_Record set:_
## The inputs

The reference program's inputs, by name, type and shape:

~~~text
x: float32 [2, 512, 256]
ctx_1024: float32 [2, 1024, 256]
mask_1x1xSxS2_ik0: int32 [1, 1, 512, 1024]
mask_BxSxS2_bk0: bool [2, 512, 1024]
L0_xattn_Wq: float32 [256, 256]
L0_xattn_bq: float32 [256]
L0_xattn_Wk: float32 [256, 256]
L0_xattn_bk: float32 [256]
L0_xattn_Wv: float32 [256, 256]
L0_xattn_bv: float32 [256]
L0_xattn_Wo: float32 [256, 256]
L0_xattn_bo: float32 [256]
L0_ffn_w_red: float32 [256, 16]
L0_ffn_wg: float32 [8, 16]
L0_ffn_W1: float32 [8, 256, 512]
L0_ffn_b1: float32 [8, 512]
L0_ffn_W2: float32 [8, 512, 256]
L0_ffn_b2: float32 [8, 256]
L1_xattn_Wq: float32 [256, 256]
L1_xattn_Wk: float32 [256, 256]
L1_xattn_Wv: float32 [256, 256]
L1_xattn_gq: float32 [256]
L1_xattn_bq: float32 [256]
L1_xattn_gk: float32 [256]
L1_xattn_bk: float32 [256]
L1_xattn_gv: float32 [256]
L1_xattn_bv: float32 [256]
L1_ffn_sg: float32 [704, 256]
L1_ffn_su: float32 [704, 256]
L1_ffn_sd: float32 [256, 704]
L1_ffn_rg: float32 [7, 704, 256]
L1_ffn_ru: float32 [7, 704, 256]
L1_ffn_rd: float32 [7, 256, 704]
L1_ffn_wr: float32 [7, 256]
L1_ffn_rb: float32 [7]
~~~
...
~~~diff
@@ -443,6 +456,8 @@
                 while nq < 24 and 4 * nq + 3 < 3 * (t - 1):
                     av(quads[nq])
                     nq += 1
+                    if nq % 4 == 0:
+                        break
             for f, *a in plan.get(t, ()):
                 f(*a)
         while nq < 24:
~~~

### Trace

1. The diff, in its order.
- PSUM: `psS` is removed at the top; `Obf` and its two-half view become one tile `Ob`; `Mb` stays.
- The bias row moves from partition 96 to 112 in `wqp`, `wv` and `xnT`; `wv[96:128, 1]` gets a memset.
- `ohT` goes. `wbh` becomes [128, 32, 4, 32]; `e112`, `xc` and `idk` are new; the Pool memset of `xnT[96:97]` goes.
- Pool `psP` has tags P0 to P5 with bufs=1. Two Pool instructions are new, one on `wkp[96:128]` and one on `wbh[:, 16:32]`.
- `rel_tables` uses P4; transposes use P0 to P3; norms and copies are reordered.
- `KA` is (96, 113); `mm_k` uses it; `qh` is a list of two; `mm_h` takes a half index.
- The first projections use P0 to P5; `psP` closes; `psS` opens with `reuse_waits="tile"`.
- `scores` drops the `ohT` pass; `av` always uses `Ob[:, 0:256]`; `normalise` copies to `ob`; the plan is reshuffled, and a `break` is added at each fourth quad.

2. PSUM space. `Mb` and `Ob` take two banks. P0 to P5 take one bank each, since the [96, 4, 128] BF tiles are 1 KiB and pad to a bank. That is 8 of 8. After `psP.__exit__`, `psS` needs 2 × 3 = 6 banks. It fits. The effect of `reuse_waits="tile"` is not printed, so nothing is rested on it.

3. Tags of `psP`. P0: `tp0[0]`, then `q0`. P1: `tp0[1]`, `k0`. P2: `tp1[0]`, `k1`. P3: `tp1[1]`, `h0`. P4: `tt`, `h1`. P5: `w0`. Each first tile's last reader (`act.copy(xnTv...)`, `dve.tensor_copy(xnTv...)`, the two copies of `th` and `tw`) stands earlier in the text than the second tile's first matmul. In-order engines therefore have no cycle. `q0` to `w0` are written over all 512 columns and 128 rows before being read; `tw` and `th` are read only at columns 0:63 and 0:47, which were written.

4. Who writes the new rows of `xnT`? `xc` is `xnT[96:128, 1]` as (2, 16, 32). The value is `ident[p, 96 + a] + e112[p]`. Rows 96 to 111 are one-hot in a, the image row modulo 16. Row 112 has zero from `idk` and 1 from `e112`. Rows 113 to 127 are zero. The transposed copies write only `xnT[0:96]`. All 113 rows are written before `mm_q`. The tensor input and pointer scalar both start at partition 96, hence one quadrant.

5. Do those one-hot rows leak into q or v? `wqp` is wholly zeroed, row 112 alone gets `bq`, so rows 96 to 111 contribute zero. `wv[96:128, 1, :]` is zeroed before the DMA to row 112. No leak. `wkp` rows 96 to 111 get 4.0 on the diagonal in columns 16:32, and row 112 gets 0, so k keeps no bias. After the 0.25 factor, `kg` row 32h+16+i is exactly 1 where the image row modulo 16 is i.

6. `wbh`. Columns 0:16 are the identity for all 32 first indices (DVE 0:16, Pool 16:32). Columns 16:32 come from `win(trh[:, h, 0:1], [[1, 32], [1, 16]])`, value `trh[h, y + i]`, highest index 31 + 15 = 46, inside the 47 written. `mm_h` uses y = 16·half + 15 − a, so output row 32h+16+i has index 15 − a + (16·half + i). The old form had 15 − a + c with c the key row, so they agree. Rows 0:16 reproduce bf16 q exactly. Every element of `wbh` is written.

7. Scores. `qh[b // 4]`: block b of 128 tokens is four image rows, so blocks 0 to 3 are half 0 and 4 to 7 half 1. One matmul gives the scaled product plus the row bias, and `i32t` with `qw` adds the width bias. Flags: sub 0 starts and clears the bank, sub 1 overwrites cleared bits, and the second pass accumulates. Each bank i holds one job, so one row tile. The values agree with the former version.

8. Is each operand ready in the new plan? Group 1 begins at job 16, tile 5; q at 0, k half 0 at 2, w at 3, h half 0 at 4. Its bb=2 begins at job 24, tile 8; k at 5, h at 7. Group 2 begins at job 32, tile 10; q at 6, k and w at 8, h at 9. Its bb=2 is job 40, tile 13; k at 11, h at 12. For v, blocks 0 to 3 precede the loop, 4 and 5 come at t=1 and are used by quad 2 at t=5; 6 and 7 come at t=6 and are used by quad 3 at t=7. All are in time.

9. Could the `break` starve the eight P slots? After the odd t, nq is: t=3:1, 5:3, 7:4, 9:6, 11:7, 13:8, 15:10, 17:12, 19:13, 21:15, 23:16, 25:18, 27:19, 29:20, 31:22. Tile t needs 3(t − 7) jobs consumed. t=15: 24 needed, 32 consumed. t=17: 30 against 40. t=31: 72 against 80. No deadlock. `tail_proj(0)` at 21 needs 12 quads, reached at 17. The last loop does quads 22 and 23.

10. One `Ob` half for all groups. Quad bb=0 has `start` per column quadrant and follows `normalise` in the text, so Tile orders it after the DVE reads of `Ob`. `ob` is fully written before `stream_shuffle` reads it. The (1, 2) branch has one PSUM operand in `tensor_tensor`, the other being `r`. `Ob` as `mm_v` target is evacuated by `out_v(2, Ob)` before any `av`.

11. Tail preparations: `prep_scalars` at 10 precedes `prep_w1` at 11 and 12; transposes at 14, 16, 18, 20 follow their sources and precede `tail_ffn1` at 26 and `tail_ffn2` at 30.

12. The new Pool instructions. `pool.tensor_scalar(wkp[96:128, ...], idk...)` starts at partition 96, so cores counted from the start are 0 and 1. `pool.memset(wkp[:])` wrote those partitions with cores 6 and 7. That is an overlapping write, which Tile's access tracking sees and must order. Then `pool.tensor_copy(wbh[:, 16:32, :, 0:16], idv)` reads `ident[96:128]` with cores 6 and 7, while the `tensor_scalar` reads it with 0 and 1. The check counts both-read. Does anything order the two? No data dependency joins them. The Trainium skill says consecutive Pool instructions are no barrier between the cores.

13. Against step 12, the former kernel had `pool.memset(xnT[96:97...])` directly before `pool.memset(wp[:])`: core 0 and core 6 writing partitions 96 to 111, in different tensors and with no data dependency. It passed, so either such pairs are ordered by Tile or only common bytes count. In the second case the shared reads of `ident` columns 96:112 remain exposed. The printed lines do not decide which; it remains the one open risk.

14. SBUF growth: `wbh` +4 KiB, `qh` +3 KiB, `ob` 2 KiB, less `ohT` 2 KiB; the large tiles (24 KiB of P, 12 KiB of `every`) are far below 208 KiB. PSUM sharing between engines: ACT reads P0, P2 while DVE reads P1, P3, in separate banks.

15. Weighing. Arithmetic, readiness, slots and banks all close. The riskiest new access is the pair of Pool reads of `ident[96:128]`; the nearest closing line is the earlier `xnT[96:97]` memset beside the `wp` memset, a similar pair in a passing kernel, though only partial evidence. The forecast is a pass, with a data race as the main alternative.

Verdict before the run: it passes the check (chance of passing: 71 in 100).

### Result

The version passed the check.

_Task description:_ Locate the string "operand" in the listing above and copy every line where it occurs.

_Exercise output:_
8. Is each operand ready in the new plan? Group 1 begins at job 16, tile 5; q at 0, k half 0 at 2, w at 3, h half 0 at 4. Its bb=2 begins at job 24, tile 8; k at 5, h at 7. Group 2 begins at job 32, tile 10; q at 6, k and w at 8, h at 9. Its bb=2 is job 40, tile 13; k at 11, h at 12. For v, blocks 0 to 3 precede the loop, 4 and 5 come at t=1 and are used by quad 2 at t=5; 6 and 7 come at t=6 and are used by quad 3 at t=7. All are in time.
10. One `Ob` half for all groups. Quad bb=0 has `start` per column quadrant and follows `normalise` in the text, so Tile orders it after the DVE reads of `Ob`. `ob` is fully written before `stream_shuffle` reads it. The (1, 2) branch has one PSUM operand in `tensor_tensor`, the other being `r`. `Ob` as `mm_v` target is evacuated by `out_v(2, Ob)` before any `av`.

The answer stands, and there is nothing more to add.